# [TRY IT]
All lines from the one containing "L0_ffn_W2: float32 [682, 256]" through the final line of the listing below are to be retyped exactly; nothing else goes in the result.

# [RECORDS FOR THIS EXERCISE]

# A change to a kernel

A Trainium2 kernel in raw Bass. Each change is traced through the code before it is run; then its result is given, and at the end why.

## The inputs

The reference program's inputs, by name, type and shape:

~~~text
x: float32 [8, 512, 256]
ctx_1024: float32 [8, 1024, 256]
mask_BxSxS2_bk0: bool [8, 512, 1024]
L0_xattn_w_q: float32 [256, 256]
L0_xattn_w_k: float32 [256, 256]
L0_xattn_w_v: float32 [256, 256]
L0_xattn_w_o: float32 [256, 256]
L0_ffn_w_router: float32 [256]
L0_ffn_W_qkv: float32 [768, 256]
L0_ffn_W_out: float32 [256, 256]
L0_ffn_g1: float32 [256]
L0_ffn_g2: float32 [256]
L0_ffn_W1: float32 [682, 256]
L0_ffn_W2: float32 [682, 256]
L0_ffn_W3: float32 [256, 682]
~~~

# [THE ANSWER]
L0_ffn_W2: float32 [682, 256]
L0_ffn_W3: float32 [256, 682]
~~~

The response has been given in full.